Given information –
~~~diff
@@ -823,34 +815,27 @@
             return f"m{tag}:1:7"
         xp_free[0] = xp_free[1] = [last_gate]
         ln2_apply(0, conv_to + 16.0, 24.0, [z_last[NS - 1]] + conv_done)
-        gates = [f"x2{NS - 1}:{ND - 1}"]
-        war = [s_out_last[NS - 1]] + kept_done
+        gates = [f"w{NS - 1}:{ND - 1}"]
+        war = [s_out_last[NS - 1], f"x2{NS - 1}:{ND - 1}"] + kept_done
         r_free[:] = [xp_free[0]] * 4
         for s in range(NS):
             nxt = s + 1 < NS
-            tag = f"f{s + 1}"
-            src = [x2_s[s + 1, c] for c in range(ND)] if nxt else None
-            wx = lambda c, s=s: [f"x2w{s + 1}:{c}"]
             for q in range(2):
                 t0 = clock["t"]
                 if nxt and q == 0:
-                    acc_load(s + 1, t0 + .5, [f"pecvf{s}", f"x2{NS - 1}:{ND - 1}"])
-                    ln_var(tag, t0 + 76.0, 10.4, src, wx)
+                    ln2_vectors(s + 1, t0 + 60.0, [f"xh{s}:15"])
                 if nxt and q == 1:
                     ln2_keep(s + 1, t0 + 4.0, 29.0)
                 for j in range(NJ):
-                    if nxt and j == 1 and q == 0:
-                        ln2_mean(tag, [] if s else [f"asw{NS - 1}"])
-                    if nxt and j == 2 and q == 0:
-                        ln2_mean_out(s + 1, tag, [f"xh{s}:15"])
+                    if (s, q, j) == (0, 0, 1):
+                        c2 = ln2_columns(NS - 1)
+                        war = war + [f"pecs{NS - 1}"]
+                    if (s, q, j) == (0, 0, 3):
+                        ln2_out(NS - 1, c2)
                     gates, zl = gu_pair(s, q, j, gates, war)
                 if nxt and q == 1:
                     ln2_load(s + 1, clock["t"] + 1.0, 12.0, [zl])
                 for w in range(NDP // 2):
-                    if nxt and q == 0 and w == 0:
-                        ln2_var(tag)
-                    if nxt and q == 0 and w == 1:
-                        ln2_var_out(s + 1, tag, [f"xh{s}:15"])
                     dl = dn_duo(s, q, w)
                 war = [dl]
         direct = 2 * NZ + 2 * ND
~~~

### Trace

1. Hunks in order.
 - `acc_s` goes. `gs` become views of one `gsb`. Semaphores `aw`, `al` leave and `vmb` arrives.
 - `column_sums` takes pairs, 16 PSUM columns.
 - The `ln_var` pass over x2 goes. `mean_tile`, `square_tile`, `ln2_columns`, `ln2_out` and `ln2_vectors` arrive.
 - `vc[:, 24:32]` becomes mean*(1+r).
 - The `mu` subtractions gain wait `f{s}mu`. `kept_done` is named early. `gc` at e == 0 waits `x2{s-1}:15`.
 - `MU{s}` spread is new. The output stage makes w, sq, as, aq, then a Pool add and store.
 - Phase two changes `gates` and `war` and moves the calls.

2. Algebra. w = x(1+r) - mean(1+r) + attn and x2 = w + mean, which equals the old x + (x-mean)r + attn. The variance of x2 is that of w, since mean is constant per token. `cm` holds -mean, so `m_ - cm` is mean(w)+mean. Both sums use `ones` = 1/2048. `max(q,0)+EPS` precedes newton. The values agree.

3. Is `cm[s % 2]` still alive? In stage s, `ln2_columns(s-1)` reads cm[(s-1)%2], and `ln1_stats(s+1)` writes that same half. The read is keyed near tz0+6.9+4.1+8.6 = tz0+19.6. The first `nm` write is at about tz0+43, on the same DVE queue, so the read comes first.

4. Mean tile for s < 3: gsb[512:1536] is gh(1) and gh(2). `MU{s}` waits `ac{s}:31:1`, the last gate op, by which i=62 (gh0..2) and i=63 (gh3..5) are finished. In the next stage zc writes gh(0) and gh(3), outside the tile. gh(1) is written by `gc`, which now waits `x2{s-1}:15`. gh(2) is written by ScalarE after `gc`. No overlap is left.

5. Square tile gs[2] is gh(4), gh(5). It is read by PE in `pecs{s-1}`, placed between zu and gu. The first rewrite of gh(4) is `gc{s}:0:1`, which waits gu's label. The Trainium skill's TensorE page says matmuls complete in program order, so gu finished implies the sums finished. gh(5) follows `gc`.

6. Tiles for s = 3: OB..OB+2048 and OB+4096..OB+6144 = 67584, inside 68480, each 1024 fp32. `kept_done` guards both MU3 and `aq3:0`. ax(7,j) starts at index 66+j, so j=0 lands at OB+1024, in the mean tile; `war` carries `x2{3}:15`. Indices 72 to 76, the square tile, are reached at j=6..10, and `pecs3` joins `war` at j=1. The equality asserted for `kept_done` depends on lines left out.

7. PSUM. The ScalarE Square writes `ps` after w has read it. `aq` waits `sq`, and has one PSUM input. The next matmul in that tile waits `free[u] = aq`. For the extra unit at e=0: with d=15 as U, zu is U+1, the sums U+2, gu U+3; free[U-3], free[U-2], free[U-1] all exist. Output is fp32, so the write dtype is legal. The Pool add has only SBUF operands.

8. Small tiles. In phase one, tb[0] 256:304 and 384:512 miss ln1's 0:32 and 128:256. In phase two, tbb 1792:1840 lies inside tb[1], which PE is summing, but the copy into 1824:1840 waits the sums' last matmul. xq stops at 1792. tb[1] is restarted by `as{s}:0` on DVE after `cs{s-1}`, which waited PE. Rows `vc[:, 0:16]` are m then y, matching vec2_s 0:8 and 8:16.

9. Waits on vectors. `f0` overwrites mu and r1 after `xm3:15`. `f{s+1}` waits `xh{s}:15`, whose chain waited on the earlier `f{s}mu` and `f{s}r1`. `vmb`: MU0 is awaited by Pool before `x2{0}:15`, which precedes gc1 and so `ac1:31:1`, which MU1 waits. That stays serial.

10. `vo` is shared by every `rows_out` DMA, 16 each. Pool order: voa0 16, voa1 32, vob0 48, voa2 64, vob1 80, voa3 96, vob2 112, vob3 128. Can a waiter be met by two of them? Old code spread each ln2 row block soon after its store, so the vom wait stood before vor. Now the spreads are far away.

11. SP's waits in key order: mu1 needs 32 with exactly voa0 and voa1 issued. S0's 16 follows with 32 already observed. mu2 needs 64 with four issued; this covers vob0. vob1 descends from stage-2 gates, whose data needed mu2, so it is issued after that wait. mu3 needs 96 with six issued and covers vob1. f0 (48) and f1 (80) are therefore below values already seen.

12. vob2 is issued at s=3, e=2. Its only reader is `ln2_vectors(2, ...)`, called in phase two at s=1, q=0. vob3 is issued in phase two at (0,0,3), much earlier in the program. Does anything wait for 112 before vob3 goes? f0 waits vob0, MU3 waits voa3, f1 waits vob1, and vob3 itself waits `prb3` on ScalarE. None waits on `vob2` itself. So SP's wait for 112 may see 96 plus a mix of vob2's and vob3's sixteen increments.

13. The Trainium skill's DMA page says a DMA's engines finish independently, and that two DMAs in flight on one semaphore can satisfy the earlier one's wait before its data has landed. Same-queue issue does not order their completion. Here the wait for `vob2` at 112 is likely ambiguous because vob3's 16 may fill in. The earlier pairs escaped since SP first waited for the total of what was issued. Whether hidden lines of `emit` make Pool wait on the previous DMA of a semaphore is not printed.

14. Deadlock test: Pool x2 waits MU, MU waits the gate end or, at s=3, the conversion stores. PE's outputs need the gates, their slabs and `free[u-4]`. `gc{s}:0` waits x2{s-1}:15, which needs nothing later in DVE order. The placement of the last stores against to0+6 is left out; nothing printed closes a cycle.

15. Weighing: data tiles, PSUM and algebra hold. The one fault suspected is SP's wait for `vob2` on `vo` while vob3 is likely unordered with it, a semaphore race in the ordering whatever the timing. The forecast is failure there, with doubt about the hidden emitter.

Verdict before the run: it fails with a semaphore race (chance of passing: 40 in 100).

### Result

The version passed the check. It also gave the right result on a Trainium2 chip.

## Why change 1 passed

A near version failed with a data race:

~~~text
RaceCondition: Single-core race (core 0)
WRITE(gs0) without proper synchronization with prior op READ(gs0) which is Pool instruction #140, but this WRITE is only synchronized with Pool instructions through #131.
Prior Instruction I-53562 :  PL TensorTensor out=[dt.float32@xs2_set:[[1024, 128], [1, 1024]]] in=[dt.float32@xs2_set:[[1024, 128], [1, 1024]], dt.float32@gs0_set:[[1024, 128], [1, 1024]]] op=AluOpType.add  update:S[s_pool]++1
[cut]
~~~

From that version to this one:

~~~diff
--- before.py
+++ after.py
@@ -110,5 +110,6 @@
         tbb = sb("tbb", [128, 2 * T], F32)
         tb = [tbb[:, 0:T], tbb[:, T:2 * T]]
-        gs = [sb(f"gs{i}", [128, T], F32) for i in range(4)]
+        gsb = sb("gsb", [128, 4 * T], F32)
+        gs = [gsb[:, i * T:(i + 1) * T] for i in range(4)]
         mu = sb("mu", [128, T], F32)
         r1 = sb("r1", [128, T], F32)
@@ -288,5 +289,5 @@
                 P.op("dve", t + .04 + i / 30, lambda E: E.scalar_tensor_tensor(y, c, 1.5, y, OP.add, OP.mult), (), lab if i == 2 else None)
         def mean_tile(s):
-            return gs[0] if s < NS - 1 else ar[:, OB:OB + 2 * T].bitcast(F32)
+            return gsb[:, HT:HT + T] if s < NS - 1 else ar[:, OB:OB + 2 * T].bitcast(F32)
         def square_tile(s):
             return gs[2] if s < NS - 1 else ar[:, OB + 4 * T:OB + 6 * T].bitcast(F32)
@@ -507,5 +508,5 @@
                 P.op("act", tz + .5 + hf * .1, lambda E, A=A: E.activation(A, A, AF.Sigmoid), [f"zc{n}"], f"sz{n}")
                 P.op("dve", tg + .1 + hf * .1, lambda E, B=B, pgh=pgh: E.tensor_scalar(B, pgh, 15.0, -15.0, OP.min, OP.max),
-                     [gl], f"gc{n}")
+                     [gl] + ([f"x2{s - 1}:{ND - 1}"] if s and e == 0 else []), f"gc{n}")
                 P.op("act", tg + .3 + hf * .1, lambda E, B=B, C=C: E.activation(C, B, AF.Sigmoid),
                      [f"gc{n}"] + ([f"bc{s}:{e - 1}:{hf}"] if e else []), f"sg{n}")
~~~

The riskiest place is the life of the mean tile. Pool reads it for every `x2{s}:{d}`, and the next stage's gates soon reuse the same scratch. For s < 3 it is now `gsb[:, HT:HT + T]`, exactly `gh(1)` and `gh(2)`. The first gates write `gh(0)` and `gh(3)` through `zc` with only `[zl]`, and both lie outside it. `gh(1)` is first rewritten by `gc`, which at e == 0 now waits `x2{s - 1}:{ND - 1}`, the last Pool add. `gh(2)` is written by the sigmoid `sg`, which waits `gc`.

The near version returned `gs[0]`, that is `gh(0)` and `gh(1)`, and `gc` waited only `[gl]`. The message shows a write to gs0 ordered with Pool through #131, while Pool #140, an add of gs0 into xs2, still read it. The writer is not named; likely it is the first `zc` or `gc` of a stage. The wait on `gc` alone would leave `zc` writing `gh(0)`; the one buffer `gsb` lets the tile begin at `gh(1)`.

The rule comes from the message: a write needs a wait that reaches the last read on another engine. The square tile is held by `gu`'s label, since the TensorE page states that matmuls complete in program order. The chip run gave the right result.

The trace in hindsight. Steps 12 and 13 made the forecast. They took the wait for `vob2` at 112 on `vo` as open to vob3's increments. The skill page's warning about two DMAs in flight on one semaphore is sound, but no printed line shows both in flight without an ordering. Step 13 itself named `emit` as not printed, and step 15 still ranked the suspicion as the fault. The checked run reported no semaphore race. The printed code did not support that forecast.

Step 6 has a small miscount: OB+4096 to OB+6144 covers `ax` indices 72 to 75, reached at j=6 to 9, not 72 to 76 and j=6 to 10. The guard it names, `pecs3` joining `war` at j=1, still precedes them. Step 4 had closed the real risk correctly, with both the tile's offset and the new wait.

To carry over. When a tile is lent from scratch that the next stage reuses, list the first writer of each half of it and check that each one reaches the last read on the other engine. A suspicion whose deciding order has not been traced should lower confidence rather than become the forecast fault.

Required work – Take the lines above from the one containing "add and store." down to the one containing "read comes first.", and transcribe them exactly, both ends included.

Answer to the problem –
 - `MU{s}` spread is new. The output stage makes w, sq, as, aq, then a Pool add and store.
 - Phase two changes `gates` and `war` and moves the calls.

2. Algebra. w = x(1+r) - mean(1+r) + attn and x2 = w + mean, which equals the old x + (x-mean)r + attn. The variance of x2 is that of w, since mean is constant per token. `cm` holds -mean, so `m_ - cm` is mean(w)+mean. Both sums use `ones` = 1/2048. `max(q,0)+EPS` precedes newton. The values agree.

3. Is `cm[s % 2]` still alive? In stage s, `ln2_columns(s-1)` reads cm[(s-1)%2], and `ln1_stats(s+1)` writes that same half. The read is keyed near tz0+6.9+4.1+8.6 = tz0+19.6. The first `nm` write is at about tz0+43, on the same DVE queue, so the read comes first.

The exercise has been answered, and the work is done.